Подобные речи слушать довольно жутко, потому что их говорят только явно сумасшедшие люди. Я поглядел на Можайского. Его бледное лицо казалось маской, глаза провалились в орбиты, а на ресницах повисли набежавшие слезы.
– Оно у меня в чемодане! – продолжал он, всхлипывая.
Я был окончательно перепуган.
«Встретить праздник Рождества глаз на глаз с сумасшедшим, – думал я, – нечего сказать – оригинальный сюрприз».
Но Евгений Васильевич быстро справился с волнением и начал есть котлету.
– Вкусно! – произнес он. – Вася и Павлуша также любили котлеты… Ты, N***, знал, что у меня было два сына?
– Д-да, ты, помнится, писал, что женился… и…
– А о детях разве не писал?
– Писал и о детях…
– То-то, что писал, я помню. Были, брат, восьми и шести лет два мальчика… и жена Александра Яковлевна… и вот…

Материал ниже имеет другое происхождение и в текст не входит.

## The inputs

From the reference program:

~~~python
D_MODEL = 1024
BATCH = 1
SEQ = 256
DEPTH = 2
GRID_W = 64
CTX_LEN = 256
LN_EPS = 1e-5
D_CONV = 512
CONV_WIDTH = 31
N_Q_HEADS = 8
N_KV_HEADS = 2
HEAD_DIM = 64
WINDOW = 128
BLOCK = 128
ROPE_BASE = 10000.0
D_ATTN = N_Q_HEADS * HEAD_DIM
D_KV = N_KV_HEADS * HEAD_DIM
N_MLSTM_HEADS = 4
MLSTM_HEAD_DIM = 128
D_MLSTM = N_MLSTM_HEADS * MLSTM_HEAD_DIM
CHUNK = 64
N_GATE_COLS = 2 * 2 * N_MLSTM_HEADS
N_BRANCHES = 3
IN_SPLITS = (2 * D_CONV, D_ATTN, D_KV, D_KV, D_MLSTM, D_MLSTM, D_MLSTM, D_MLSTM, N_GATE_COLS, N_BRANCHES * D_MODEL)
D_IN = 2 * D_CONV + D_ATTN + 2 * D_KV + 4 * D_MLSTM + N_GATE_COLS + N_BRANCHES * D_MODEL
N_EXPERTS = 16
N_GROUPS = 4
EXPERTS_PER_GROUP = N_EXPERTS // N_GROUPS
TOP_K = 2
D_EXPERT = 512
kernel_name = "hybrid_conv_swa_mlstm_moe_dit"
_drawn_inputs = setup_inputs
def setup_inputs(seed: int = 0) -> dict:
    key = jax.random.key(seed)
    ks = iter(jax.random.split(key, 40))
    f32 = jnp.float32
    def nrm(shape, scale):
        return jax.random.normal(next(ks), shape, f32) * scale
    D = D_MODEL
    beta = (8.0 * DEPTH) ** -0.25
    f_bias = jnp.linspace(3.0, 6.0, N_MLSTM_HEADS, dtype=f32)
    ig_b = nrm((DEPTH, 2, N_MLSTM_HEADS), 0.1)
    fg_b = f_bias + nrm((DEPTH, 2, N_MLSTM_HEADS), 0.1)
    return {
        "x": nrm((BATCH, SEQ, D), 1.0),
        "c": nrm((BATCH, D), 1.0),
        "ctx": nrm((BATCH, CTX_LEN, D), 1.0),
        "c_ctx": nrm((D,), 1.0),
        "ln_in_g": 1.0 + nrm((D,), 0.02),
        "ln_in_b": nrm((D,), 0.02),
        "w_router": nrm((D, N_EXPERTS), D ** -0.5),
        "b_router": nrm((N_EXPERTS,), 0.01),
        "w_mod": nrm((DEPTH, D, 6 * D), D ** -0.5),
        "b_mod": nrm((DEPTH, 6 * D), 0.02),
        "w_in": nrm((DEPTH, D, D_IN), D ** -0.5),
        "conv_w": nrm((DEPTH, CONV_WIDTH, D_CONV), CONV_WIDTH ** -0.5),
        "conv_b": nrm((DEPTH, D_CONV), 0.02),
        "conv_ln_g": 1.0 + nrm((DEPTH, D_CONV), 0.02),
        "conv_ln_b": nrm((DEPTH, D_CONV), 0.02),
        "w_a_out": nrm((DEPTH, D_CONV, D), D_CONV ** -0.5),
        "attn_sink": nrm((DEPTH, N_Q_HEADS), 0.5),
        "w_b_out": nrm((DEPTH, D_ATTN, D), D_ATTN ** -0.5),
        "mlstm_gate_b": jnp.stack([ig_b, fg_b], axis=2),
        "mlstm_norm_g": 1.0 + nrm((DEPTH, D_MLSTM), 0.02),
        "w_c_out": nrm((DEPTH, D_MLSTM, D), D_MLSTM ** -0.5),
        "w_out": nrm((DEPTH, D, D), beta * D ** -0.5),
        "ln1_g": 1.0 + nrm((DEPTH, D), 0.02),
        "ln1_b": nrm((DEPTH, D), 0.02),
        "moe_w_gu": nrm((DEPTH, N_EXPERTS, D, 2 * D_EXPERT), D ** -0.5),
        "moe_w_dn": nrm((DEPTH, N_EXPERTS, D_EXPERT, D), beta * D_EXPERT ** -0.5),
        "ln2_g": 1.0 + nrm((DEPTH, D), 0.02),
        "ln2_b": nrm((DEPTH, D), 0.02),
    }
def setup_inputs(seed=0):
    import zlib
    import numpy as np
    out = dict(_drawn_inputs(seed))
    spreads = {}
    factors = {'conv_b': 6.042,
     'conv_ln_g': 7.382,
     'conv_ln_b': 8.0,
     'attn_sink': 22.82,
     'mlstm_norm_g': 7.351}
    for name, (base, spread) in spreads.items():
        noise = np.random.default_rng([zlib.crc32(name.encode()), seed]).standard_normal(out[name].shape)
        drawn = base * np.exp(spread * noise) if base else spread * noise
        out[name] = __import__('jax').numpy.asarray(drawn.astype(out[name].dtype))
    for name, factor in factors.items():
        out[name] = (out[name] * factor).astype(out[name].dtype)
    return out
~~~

Он поник головой… Я боялся его утешать. В таком горе утешить нельзя даже более спокойного человека, а Можайский был возбужден. Его речи о «семействе в чемодане» казались мне явным бредом. Я думал: так и быть, подержу моего гостя дня три, а потом придется отвезти в больницу… но какое у него лицо! Это остов скелета, а не лицо! Бедный, несчастный!
– Скажи, N***, – заговорил Евгений Васильевич. – Я тебе кажусь сумасшедшим?
– Помилуй, как это тебе в голову…
– Нет, брат, не хитри! Я заметил твои подозрительные взгляды! О, эти равнодушные глаза равнодушного петербургского чиновника… Не бойся, однако, я если и сумасшедший, то немножко, и помешательство мое из вида тихих…
Я не знал, что говорить в ответ.
После обеда, имея привычку спать, я извинился перед Можайским. Тот сказал: «Я тоже отдохну с дороги», – и мы разошлись по особым комнатам. Я, разумеется, заснул и во сне увидал моего приятеля в виде мертвеца, который шел ко мне с объятиями и улыбался вечной улыбкой скелета… Но вдруг я был пробужден посторонним шумом: что-то стукнуло, отдалось у меня в ухе, и я открыл глаза.
В ту же минуту раздались какие-то жужжащие, тонкие звуки, несшиеся ко мне неведомо откуда и как бы составляя продолжение сна, я их то узнавал, то не узнавал; как будто звенел рояль, как будто пищали чьи-то голоса, и все опять покрывалось шипеньем и постукиваньем. Странные эти звуки были так тихи, что выходили словно из-под земли. Однако я сообразил, что они родятся в комнате, отведенной моему приятелю, а оттуда мягкие, как пыль, долетают до моих ушей.
«Что бы это могло быть», – думал я.
Трепетанье и подобие музыки вдруг оборвались. Кто-то глубоко вздохнул… Послышался сухой треск, и потом опять те же тонкие, ноющие звуки – и ряд новых вздохов, глубоких, скорбных, с задавленным плачем, прервал тишину квартиры.